- Work task
Scan the material and copy every line in which "rooted" appears.

- Recorded information

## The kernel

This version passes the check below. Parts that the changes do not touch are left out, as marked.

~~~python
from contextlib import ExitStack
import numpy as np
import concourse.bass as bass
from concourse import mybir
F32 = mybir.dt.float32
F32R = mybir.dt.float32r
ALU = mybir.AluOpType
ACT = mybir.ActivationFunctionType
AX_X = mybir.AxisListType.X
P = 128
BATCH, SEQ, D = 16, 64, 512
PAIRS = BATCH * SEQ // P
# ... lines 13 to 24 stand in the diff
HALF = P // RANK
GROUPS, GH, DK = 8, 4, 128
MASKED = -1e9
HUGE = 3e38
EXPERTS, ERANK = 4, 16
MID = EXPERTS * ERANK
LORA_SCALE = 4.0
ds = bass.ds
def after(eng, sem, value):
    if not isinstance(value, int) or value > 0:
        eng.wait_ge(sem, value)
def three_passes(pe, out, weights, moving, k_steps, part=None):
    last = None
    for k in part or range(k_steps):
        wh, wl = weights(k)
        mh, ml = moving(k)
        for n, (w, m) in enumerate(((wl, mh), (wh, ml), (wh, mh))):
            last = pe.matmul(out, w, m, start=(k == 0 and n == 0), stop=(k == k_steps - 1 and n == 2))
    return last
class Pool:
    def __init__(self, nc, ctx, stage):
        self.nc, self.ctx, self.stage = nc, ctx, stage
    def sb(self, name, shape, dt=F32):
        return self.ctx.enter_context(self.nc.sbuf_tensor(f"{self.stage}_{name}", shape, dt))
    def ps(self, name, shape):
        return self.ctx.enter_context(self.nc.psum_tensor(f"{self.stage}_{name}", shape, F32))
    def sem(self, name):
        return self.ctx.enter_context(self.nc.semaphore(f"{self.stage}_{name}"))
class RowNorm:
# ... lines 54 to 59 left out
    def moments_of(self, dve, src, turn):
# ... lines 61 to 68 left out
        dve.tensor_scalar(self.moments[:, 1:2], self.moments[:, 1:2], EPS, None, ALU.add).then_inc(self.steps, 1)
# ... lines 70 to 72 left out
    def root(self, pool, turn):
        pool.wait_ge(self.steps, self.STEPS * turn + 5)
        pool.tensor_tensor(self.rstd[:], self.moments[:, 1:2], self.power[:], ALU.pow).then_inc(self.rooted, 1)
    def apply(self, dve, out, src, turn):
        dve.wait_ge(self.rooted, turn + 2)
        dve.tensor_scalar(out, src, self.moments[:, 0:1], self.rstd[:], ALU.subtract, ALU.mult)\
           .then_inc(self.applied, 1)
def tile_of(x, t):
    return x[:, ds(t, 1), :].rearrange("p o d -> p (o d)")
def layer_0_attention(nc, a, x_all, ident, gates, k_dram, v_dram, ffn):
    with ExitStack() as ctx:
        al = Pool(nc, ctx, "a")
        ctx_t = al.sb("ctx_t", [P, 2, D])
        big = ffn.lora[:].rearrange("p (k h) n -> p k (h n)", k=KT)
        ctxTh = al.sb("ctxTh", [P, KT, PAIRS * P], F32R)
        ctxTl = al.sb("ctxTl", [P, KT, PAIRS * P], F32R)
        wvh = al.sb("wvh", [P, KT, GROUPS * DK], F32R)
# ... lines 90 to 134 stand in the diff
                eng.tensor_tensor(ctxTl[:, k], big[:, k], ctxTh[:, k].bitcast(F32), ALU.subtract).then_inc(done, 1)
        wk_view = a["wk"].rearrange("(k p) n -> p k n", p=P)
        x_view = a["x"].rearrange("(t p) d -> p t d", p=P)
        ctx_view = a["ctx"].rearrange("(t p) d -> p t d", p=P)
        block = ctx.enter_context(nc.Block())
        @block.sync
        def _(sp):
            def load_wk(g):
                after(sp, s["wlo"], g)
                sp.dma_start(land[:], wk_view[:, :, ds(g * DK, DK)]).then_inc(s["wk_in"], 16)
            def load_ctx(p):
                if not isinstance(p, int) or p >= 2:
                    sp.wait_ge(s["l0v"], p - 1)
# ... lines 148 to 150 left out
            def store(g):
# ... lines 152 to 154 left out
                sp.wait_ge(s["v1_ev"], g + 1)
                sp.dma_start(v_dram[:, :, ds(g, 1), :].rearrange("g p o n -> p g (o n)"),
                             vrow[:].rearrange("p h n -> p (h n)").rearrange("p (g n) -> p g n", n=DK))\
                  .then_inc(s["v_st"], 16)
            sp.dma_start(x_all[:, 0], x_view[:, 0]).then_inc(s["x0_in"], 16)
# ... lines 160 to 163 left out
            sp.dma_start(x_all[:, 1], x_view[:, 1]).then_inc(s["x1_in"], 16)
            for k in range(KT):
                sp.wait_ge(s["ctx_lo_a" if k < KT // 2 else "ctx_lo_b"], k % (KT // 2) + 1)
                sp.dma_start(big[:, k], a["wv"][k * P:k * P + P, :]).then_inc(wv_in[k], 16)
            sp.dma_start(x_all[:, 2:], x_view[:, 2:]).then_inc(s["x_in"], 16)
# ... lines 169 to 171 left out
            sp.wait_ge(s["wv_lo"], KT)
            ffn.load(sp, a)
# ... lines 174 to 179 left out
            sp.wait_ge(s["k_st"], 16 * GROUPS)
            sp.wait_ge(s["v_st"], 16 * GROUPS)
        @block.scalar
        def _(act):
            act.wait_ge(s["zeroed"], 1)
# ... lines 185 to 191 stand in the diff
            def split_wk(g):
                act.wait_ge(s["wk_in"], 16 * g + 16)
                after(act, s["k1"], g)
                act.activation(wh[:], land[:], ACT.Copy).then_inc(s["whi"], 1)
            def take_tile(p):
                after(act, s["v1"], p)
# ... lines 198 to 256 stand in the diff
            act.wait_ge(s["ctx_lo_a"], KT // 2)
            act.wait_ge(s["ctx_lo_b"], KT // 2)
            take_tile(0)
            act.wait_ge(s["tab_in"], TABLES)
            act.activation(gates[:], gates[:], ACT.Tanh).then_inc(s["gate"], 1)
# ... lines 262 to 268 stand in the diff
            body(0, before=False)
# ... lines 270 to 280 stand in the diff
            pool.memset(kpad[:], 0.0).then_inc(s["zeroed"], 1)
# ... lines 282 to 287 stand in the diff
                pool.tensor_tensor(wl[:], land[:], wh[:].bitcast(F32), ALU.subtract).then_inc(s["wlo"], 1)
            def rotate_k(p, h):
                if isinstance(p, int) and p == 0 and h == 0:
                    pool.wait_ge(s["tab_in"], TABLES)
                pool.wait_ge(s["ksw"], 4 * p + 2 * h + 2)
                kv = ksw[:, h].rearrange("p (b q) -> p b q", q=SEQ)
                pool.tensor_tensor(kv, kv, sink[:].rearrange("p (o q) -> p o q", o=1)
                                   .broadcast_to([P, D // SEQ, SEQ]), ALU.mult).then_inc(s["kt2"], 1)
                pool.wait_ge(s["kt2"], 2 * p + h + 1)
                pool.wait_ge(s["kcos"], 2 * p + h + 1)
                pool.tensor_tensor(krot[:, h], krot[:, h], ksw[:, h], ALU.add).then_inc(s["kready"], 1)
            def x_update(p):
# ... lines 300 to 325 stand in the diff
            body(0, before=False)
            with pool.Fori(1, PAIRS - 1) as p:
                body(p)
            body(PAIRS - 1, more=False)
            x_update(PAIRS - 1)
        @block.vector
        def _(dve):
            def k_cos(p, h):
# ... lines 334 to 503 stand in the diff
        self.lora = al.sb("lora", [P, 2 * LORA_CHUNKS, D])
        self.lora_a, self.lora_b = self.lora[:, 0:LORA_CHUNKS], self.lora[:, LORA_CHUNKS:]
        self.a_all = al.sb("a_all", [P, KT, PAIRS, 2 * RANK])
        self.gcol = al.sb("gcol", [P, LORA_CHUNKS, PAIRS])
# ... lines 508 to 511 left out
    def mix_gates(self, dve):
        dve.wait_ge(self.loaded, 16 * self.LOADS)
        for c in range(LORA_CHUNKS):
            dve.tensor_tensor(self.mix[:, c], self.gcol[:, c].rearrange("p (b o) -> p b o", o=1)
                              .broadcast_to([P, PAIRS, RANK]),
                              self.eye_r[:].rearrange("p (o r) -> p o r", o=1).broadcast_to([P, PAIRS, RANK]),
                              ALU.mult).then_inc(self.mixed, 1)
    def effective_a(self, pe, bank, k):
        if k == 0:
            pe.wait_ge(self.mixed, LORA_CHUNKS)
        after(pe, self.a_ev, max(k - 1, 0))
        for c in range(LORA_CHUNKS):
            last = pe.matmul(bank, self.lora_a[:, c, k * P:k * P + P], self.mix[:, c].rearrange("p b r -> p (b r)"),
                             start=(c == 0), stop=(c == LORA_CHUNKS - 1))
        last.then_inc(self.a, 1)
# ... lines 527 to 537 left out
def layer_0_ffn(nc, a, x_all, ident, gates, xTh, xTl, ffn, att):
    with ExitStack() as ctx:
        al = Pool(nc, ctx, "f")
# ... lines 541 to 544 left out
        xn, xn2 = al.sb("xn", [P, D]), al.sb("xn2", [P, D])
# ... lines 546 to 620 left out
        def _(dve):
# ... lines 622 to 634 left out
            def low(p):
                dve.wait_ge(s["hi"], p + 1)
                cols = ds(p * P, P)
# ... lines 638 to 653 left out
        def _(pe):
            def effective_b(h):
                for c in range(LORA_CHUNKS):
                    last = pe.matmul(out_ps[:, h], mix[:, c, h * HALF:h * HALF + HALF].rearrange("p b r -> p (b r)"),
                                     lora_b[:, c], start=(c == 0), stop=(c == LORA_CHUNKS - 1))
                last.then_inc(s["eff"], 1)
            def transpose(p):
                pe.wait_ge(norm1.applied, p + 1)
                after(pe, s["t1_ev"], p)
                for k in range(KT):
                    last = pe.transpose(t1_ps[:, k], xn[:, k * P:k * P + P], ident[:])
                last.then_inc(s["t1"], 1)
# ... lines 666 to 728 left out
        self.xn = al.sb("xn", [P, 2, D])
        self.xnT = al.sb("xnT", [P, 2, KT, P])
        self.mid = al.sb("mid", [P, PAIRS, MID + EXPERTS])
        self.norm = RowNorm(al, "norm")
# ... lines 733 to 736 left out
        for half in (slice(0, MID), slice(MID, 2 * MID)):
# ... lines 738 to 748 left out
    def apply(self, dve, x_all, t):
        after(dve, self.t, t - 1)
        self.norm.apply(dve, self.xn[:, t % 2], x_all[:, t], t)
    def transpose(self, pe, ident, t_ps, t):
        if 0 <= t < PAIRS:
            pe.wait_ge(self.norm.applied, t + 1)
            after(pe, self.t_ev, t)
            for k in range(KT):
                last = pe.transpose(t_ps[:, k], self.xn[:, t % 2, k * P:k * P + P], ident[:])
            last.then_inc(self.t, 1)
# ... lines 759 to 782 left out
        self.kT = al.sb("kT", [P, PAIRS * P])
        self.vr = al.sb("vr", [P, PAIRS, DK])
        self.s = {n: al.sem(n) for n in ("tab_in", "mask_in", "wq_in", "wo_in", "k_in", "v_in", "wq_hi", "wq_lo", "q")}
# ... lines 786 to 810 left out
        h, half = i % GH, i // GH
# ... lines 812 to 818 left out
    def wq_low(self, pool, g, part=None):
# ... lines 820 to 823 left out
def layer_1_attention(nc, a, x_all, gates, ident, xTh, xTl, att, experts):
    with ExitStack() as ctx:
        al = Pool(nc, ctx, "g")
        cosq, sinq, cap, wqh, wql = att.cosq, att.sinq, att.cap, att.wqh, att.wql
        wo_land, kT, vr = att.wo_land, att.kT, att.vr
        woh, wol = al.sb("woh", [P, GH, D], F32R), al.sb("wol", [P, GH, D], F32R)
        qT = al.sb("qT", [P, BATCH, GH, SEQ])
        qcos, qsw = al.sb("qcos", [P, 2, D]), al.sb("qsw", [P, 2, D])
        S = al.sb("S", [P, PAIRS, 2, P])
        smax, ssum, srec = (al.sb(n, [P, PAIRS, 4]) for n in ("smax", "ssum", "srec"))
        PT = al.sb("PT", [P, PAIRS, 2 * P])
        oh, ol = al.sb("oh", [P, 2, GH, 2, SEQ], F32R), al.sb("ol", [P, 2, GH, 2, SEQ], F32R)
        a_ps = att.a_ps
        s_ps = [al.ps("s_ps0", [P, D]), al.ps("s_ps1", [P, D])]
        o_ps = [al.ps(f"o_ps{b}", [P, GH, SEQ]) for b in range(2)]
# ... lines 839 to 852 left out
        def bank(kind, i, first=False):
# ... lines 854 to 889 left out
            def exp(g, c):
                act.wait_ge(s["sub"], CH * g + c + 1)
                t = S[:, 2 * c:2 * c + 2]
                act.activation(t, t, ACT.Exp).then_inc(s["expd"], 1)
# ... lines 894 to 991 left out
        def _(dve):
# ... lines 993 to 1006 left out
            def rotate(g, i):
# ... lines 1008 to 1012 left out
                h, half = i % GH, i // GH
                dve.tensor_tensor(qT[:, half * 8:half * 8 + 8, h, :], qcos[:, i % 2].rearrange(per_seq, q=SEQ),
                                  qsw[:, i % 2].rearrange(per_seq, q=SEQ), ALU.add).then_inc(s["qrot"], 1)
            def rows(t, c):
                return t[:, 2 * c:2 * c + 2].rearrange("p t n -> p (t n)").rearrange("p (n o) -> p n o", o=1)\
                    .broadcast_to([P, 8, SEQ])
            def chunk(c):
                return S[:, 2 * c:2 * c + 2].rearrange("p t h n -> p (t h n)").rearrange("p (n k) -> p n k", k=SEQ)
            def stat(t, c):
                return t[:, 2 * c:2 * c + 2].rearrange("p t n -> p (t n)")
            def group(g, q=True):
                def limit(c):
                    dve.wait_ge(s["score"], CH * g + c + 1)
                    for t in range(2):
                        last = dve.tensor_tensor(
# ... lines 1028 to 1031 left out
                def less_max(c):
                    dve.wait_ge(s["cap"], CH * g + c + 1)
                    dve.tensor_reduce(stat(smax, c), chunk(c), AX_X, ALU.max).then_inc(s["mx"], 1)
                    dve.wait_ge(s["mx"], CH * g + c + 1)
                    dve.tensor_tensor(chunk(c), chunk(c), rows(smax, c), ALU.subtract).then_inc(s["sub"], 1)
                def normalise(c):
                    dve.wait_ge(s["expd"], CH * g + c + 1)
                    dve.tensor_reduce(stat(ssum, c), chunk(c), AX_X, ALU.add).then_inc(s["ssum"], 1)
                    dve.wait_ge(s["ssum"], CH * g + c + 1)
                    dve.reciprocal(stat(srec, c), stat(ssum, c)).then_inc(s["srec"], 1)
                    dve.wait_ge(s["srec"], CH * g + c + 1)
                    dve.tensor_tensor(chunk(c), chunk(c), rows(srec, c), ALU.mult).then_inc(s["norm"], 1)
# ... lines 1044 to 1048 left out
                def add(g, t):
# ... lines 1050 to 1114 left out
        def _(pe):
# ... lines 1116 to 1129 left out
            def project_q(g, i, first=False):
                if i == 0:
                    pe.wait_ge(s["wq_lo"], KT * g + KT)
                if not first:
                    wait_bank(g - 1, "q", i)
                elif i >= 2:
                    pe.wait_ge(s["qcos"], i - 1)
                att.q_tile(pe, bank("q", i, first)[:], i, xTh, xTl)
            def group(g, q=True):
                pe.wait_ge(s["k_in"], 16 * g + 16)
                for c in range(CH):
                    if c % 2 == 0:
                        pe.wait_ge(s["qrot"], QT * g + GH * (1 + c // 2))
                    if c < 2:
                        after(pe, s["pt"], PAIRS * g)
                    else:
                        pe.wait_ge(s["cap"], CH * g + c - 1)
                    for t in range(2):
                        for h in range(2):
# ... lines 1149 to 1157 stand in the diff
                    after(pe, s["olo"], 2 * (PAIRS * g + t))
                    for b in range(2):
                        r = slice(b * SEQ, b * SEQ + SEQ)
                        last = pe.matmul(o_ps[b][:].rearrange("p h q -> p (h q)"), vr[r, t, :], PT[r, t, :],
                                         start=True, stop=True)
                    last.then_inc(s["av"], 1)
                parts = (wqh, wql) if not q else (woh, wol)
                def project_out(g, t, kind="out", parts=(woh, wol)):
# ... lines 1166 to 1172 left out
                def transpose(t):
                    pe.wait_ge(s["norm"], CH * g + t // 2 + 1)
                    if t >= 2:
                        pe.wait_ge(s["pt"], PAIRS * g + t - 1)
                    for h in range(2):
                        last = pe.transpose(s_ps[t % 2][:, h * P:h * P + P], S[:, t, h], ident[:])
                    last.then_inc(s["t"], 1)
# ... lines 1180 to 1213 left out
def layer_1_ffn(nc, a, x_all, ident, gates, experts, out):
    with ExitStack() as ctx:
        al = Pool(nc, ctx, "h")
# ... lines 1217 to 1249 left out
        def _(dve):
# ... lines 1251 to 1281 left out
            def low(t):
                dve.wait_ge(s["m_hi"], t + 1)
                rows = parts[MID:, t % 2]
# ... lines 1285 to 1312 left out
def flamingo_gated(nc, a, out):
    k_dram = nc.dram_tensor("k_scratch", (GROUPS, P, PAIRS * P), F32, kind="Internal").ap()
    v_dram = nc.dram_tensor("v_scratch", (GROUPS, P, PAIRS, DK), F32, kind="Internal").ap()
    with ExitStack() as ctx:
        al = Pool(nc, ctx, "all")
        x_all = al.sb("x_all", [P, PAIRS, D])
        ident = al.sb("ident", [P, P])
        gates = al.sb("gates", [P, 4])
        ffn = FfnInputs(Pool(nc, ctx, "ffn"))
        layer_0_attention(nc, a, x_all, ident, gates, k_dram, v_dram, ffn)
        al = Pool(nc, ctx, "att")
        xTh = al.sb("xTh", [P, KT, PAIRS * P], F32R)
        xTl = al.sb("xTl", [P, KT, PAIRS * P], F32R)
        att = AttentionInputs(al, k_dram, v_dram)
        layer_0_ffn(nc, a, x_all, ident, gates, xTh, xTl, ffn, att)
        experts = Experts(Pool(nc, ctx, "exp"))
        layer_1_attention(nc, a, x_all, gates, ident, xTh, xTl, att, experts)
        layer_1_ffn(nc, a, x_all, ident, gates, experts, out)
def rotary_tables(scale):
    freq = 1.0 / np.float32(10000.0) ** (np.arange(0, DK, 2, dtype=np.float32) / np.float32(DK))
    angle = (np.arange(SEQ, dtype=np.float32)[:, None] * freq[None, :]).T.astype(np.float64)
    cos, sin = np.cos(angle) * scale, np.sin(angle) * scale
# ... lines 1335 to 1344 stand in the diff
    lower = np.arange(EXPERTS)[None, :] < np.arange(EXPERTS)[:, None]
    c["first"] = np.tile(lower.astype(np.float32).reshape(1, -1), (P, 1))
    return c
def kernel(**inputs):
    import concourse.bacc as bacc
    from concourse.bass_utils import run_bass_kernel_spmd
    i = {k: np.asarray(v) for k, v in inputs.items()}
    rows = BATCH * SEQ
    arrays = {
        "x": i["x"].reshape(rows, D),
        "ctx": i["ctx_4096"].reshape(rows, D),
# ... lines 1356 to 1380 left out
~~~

- Completed exercise
        pool.tensor_tensor(self.rstd[:], self.moments[:, 1:2], self.power[:], ALU.pow).then_inc(self.rooted, 1)
        dve.wait_ge(self.rooted, turn + 2)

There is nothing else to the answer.